“Doing the best at this moment puts you in the best place for the next moment.”
– Oprah Winfrey
One of the things that comes up the most when I’m talking to people about database classification is multi language support. Often people are resigned to:
- Waiting on additional language support from their vendor of choice (defer)
- Writing their own software to do it in their native tongue (shift effort)
- Going the long way around i.e. manual classification (brute force)
- Do nothing (abandon)
There are currently over 7000 languages in the world and when it comes down to classification, you can’t expect that whatever your choice of technology for this classification workflow will have packs or native support for your languages and/or the languages your databases have been configured in.
Now, deferring and abandoning as above really aren’t options any more and if you’ve read my post here then you’ll know that database classification is a key concern to address before trying to base any business decisions on data. But how then do we tackle t he above issues of shifting effort and brute force?
Sometimes it’s about finding ways to still be effective and still take advantage of the benefits such a classification technology affords you.
With this in mind – I wanted to share with you 3 tips and tricks in SQL Data Catalog to make it work better for your language(s):
1 – Customize your taxonomy to be relevant / Passen Sie Ihre Taxonomie an, um relevant zu sein / Ajustați-vă taxonomia pentru a fi relevante
The great thing about SQL Data Catalog is that it is incredibly easy to alter the taxonomy to best reflect your view of your data.
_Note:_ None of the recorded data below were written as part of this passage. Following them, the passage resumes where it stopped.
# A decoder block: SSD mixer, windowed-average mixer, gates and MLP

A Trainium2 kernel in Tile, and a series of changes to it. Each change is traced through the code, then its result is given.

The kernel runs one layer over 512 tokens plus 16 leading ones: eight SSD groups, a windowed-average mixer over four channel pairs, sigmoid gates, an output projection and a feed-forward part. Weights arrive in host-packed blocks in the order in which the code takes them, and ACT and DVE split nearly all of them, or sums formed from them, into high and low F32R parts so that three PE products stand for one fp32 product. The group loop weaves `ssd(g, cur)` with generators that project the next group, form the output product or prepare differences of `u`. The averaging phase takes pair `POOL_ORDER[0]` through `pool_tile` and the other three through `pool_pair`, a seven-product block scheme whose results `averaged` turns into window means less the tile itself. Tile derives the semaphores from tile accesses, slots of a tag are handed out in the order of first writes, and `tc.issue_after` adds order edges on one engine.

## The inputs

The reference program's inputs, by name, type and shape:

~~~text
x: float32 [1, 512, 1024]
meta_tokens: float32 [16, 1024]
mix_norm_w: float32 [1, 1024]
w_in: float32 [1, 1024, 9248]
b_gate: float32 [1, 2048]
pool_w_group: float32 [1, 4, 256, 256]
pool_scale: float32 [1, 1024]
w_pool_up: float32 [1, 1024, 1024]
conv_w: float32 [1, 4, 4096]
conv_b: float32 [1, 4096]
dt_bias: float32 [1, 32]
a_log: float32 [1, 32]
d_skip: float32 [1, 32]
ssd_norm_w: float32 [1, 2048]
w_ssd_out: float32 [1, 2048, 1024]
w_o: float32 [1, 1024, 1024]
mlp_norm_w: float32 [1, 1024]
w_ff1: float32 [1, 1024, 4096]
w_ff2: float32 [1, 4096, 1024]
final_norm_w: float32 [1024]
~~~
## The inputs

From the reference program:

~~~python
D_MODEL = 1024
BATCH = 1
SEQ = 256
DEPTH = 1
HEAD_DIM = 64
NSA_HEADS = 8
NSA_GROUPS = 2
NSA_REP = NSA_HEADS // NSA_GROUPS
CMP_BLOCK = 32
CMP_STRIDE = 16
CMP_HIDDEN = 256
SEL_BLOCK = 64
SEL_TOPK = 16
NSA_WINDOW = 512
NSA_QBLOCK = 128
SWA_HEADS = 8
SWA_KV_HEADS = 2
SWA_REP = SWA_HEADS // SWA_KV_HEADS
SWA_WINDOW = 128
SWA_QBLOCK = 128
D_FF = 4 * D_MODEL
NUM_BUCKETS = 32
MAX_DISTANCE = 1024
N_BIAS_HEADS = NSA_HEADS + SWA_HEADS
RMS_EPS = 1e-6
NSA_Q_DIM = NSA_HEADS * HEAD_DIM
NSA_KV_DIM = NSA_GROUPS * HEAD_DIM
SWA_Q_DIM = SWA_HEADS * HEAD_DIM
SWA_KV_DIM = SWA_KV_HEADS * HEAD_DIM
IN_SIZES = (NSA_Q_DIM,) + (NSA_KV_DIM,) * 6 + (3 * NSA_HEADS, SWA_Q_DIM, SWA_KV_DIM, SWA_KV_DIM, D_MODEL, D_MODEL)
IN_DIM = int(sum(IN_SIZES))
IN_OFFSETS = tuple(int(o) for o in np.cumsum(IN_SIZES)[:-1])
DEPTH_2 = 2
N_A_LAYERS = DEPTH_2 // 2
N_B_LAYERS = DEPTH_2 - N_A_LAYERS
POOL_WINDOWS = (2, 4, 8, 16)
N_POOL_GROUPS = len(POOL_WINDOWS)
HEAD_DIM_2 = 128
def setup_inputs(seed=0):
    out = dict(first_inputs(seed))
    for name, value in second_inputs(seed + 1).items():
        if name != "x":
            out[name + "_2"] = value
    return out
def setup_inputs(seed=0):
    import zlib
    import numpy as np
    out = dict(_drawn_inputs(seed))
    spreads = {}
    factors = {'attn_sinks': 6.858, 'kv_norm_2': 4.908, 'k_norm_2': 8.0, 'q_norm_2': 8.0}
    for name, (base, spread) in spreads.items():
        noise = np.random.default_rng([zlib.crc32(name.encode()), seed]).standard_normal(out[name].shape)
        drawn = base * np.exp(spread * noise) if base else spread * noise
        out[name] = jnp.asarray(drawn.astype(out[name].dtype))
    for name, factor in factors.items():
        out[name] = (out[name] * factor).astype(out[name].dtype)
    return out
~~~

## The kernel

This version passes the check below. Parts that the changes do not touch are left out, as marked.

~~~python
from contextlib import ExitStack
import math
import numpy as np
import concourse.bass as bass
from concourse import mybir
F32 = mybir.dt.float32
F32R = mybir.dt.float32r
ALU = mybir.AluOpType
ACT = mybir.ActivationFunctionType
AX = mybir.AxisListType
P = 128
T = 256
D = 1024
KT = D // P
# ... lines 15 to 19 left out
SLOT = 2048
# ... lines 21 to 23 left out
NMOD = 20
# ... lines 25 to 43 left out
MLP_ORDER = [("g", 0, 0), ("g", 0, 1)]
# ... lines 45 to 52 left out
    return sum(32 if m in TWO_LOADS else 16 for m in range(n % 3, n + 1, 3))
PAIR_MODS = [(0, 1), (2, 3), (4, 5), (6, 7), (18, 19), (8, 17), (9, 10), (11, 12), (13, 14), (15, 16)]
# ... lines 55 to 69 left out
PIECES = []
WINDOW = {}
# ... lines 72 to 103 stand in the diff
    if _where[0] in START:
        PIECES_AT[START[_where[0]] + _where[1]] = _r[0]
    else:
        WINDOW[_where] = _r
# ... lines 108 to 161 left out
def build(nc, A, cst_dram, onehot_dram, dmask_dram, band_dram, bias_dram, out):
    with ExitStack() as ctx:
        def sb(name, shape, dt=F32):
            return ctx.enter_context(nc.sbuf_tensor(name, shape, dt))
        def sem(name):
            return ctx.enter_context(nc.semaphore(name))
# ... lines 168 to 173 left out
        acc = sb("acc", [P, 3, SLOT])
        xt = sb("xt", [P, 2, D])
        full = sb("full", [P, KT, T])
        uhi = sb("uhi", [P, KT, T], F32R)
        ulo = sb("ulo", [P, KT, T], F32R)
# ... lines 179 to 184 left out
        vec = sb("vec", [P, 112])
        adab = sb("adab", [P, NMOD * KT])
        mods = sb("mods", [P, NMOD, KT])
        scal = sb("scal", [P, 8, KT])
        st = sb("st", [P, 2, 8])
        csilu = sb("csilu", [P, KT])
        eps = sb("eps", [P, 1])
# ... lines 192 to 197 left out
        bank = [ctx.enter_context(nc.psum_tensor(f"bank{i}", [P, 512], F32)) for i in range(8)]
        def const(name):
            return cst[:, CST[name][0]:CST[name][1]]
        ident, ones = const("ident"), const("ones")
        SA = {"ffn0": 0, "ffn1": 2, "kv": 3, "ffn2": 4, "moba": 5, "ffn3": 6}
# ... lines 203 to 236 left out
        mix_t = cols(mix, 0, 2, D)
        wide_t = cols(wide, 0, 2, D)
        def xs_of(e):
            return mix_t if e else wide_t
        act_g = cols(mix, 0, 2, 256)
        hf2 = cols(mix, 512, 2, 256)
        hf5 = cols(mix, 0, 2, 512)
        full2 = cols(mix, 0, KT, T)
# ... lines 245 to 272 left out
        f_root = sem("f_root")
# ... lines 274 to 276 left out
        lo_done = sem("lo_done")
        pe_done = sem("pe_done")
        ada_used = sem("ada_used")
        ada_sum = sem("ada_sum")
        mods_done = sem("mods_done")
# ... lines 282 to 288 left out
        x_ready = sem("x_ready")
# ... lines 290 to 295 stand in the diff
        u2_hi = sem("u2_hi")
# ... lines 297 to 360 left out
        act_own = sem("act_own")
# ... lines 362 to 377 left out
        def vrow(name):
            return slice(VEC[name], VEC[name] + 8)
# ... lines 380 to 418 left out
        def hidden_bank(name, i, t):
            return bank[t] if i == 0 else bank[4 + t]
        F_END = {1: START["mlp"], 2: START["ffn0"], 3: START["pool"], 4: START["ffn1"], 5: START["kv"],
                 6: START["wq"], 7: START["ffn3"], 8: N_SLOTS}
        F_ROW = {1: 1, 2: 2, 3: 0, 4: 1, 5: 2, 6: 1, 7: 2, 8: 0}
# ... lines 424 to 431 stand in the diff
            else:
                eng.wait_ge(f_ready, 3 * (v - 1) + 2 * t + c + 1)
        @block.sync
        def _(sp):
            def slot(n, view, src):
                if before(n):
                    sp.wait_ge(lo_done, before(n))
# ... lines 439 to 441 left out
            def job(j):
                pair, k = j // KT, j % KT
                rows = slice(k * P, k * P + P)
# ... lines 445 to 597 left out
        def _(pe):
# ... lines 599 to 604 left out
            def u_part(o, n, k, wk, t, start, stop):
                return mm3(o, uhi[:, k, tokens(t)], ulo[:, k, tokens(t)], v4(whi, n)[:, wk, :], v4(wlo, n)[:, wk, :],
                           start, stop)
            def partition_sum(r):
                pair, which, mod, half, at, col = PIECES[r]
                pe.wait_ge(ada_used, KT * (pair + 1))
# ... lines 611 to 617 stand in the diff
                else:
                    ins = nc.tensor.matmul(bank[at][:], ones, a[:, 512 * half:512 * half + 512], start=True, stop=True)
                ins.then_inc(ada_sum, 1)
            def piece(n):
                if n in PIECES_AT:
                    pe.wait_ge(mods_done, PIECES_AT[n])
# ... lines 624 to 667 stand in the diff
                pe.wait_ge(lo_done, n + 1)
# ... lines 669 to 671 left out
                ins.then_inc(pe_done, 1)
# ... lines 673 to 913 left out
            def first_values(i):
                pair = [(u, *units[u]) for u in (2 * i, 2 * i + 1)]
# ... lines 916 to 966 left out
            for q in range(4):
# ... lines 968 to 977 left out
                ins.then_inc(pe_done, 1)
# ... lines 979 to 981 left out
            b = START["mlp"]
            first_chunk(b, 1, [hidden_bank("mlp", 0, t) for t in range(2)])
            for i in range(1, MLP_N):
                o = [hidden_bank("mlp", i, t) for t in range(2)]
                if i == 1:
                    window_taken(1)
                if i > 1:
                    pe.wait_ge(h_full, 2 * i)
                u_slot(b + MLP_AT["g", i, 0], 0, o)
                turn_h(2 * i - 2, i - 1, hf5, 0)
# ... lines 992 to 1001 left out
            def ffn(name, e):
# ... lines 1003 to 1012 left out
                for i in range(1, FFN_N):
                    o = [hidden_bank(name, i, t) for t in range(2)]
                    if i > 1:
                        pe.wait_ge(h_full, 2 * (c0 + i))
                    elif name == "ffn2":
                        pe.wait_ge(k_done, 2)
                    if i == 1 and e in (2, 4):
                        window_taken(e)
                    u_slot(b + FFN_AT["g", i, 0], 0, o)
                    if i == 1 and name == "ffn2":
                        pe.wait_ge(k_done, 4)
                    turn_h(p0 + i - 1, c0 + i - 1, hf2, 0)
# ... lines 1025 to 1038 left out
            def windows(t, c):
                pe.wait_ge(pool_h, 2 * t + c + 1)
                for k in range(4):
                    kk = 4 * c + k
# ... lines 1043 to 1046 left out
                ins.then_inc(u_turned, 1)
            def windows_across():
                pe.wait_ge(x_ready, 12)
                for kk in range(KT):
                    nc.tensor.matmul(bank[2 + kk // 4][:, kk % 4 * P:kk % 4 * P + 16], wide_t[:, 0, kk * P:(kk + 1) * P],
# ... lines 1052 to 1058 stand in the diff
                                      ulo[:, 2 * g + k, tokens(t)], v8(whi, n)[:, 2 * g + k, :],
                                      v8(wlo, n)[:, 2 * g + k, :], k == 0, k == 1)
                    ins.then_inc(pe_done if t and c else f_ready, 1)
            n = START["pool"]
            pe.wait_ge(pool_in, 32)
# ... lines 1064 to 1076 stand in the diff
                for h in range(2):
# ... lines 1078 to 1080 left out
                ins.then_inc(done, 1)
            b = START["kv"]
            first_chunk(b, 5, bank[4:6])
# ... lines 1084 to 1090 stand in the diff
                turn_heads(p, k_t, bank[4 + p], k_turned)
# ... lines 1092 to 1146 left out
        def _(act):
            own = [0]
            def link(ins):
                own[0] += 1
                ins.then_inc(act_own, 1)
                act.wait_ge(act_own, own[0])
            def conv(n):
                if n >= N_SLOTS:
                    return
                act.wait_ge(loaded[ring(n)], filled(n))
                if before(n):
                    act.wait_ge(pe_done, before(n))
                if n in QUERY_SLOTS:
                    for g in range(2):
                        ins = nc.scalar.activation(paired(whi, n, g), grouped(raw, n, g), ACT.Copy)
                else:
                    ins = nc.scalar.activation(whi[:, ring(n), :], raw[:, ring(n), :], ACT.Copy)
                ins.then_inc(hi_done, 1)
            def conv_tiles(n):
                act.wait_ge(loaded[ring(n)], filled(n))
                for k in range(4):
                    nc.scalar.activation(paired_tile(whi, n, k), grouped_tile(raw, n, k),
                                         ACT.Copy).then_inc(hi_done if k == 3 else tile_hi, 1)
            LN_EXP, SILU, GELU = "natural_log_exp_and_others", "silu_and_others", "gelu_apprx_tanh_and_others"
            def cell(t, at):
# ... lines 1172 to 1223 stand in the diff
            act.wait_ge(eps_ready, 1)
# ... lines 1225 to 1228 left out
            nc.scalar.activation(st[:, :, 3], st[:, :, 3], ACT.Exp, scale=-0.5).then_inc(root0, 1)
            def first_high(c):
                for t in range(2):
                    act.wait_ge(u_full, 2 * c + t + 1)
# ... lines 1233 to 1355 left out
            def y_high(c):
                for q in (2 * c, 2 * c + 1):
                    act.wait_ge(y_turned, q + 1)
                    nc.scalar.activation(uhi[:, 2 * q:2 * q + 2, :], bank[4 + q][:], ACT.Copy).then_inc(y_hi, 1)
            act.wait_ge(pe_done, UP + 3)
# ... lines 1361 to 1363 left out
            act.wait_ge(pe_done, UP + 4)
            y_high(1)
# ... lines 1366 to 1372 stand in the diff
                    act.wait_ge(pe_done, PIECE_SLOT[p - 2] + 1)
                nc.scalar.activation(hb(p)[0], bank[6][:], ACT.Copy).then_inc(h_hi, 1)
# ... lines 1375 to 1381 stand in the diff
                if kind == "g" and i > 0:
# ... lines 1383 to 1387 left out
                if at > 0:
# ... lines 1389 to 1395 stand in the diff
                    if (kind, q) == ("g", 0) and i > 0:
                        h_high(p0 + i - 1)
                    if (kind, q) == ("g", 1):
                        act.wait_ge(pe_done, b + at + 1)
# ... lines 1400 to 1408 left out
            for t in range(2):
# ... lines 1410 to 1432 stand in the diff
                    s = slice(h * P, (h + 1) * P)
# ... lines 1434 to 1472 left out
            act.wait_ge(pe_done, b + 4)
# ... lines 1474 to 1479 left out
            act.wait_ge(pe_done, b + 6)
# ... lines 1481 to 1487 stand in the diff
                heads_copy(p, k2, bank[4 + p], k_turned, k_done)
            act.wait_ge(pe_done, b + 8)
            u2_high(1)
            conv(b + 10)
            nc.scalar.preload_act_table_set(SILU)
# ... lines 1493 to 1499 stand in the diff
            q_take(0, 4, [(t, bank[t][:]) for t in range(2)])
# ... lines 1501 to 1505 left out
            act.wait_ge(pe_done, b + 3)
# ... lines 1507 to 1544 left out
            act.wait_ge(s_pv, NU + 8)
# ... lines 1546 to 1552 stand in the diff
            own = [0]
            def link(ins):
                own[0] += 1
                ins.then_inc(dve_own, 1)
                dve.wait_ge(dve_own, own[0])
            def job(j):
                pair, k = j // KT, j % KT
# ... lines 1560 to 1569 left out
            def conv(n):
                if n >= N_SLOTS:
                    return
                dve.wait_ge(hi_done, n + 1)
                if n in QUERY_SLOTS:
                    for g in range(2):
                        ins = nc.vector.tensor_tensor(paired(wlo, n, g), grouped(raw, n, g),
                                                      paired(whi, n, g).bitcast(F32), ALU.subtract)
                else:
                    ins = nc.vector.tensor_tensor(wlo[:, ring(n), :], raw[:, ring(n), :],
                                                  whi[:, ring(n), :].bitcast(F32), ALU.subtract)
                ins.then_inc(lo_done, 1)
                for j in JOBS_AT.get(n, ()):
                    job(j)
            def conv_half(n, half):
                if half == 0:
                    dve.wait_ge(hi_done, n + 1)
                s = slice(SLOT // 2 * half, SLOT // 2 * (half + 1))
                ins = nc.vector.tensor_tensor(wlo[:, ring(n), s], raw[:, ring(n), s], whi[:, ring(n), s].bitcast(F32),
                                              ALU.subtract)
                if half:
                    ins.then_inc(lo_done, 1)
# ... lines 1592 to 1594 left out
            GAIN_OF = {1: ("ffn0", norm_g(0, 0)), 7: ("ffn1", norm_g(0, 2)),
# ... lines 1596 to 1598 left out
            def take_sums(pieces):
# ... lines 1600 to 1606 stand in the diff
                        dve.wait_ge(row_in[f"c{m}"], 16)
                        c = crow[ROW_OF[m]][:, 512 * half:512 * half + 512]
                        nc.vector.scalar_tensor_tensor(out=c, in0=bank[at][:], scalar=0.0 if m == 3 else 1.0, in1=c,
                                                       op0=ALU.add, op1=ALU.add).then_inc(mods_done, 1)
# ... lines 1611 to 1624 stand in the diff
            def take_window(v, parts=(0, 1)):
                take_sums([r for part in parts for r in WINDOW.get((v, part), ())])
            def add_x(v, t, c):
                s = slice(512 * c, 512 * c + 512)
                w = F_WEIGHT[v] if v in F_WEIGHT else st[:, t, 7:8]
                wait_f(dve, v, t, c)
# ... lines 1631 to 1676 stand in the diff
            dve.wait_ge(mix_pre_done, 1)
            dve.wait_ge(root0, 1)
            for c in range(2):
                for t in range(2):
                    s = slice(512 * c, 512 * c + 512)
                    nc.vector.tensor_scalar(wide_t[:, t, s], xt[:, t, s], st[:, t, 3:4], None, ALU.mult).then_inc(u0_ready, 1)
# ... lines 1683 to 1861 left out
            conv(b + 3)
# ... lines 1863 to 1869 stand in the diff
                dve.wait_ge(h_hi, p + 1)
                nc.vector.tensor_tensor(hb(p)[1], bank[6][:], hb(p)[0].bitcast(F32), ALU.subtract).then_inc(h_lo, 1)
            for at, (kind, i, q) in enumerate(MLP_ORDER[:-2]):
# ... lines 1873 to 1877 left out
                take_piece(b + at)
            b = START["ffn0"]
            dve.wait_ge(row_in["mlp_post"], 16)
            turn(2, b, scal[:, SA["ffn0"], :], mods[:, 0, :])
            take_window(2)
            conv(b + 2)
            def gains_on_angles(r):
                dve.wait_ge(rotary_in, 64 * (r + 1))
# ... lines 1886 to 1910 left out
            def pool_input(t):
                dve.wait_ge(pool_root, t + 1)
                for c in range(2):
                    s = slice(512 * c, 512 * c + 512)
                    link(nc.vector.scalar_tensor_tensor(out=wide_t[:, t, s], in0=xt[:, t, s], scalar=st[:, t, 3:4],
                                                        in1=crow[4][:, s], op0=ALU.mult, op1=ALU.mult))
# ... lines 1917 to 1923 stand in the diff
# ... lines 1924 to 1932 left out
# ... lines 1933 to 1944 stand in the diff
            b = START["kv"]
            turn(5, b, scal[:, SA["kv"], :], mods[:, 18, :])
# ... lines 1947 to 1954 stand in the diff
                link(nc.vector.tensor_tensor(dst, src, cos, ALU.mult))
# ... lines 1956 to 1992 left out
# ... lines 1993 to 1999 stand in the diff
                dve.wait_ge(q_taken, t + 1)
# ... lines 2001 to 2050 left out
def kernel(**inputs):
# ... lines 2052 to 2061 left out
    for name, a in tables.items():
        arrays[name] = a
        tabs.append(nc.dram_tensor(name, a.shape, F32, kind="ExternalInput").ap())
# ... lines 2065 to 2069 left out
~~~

Not all standard fields will be relevant to you and some fields that are ABSOLUTELY necessary will be missing.
So add them in!
Let’s say, in my country of Christopia, it is mandatory that people identify a certain government specified “Classification Category” from 1-5, where 1 is the most sensitive and 5 is basically public knowledge. I can add that as a category and tag:
That goes equally for fields that we will not be making use of. If it is irrelevant then remove it. Simple.
I will say this for the above step though – don’t think of this as being the easiest and most obvious part, in many ways this is actually the hardest step because you will need buy in. Guess who also cares how you describe data stored in databases? Data Governance, Legal, InfoSec, Database Admins… the list goes on. Just make sure you do the 2 most fundamental parts that are required for success here – communicate & collaborate. If you have buy in from other concerned parties, you will establish a ‘common language’ with which data can be described and consumed, and based on which complex data-driven business decisions can be made.
2 – Customize your search rules / Passen Sie Ihre Suchregeln an / Personalizați-vă regulile de căutare
Going through every single column is a colossal waste of time, especially when we have more than about 6 databases. I’ve spoken with people who have spent day, weeks and even months working on classifications in SSMS or Excel, only to find out that 90% of their columns matched common regular expressions, and moreover that 50-60% of their columns were out of scope anyway!
Fortunately within SQL Data Catalog, you can configure the rules that the tool runs against columns and tables to identify any clearly sensitive columns which it will then suggest to you each time it finds something that matches.
In my experience, between the analytical filters and the suggestions, you can make excellent progress very very quickly, and do you know the best part?
Data Catalog is evergreen.
It constantly keeps track of your ever evolving schema and checks the suggestions against them and that means if somebody makes a change to the schema (like in my post from last week) you’ll get the suggestions coming through and you can easily catch anything that might put your sensitive data in harms way.
3 – Use PowerShell / Verwenden Sie PowerShell / Utilizați PowerShell
Ok I get it – this is my catch all for everything whenever I talk about using Data Catalog – but did you know, using PowerShell with Data Catalog is really easy.
Like even I can do it easy.
But the good thing is, when you use PowerShell you’re not constrained by particular functions or waiting for things to happen, rather you can take control of the process and fill it with your own logic! There’s even a full on guide that shows you:
- How to generate an authorization token
- A full cmdlet reference
- Complete worked examples
and the best part is it’s just part of the documentation! Don’t you love it when people keep documentation up to date and useful? Yeah me too!
Bonus Tip / Bonus-Tipp / Sfaturi Bonus
If you work in an environment that is multi-lingual and has a mix of languages associated with different databases which haven’t been standardized, that should just highlight further that this is a team game.
Pairing and mobbing, just like in coding, can be vital and powerful tools at your disposal – so it’s important to have the right people in place to handle this.
Classification is not infallible, much as you may wish to think it is. Data is data, and if there’s one thing I have learned about data it’s that it always manages to surprise you, so a second pair of eyes (or more) can be invaluable in helping you weed out some of the problems you may be facing.